I had the chance to try out the new Corpus of Global Web-based English (GloWbE) in my TOEIC class the other day. The corpus claims to have 1.9 billion words, compare that with COCA (Corpus of Contemporory American English) which has 450 million words.
The student question was about the sentence “That will suit you perfectly” (which arose from dialogues they had been inventing between a customer and a salesperson). And in fact the query was about word order of adverbs and after answering that (but see StringNet post) took excuse to consult GloWbE and COCA.
Comparing the search term /will suit you/ between the two corpora:
COCA (will suit you) – 17 hits
GloWbE (will suit you) – 322 hits
In GloWbE the most common collocate was “best”, “perfectly” ranked 5th most common – will suit you results.
As a bonus one of my students was most impressed with the tool and noted down the url link.
Of course the real power in the new corpus is to analyze country differences and for me web related lexis.

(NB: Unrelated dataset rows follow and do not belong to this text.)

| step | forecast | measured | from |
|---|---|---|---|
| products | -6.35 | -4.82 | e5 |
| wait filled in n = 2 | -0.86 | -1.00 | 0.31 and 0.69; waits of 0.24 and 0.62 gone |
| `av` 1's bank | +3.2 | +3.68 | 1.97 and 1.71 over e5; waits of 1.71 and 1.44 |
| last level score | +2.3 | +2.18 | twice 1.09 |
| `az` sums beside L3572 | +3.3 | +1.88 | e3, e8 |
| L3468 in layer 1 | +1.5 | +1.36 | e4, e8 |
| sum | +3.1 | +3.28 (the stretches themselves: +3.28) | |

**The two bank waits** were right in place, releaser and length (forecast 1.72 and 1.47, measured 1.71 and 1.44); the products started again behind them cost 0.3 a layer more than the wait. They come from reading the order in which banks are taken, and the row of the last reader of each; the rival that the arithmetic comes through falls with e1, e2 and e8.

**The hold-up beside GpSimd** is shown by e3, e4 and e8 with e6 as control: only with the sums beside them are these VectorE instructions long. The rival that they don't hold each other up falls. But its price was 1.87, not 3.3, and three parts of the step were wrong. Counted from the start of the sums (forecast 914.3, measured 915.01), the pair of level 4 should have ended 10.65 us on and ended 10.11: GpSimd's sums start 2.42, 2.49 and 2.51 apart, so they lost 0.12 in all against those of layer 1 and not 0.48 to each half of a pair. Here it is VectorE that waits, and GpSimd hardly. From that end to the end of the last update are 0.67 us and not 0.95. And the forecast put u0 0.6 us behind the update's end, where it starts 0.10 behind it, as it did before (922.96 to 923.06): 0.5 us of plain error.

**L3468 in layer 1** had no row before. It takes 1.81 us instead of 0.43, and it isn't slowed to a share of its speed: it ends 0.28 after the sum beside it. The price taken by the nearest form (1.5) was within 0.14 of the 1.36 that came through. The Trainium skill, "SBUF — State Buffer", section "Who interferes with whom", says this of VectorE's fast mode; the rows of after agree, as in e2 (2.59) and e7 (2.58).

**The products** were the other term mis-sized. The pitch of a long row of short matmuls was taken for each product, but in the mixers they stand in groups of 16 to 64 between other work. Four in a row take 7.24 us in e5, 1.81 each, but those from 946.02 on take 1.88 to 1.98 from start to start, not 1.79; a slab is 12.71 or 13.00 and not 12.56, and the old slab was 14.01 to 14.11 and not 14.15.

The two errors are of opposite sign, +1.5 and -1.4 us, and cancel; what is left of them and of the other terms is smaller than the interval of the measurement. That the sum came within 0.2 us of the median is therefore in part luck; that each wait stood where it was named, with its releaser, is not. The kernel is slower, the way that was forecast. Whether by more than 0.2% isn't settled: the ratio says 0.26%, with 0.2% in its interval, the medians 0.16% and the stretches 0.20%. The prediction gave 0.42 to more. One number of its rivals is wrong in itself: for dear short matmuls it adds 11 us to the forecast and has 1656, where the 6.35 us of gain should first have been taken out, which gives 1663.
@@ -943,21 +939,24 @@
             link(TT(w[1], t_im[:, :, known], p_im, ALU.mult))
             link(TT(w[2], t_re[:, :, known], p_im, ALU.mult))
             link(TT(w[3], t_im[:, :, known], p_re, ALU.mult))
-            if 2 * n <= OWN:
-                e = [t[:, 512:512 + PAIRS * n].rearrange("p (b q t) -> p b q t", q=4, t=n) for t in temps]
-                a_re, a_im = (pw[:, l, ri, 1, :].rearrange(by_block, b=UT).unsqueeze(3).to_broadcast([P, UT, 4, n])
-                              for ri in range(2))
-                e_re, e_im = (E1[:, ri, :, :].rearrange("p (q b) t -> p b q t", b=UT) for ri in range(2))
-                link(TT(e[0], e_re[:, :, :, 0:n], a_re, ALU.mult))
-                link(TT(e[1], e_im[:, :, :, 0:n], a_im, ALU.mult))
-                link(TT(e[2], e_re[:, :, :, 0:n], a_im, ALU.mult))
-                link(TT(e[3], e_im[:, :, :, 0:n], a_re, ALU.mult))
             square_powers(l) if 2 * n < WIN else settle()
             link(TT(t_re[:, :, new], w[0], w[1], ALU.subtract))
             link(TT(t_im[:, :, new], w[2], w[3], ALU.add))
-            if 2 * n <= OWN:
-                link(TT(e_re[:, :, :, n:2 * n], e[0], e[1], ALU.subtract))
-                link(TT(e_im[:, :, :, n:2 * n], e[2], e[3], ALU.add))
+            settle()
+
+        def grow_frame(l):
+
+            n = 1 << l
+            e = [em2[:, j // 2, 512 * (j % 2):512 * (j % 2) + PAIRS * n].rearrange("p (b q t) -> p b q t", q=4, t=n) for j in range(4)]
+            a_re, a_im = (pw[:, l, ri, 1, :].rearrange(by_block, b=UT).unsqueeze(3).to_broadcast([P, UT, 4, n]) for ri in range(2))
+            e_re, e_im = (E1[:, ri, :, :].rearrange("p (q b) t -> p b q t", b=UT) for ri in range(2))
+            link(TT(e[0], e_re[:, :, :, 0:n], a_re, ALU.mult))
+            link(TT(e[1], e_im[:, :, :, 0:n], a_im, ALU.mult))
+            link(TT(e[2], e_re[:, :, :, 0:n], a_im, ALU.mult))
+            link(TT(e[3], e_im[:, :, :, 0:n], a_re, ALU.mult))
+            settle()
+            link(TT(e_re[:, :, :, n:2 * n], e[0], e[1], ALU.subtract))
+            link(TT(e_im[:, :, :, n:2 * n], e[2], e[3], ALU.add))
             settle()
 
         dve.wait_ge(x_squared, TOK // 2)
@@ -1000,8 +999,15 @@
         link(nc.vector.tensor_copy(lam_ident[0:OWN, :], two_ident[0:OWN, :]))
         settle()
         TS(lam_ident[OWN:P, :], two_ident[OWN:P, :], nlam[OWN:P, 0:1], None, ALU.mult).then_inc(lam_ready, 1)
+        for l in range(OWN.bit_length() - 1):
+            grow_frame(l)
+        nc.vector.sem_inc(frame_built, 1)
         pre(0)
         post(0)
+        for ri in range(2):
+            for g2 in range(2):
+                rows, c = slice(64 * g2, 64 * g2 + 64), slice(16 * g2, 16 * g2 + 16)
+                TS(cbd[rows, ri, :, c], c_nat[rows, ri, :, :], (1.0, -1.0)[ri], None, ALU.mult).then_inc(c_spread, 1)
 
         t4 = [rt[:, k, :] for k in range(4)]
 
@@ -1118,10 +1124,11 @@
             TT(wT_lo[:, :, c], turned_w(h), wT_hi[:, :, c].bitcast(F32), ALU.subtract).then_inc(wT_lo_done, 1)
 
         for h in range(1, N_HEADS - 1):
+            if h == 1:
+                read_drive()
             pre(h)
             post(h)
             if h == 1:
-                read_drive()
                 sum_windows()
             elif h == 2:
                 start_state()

I decided to see results for search term /responsive design/ (a hot topic in web design) – on the face of it impressive numbers – 1 hit in COCA compared to 966 hits in GloWbE. However further inspection reveals duplicate text e.g. with the collocate HTML5 – responsive design results.
The corpus indicates duplicates by a number in brackets and the authors promise that these will be cleaned up over time. So the future looks rosy for the usefulness of this massive new corpus.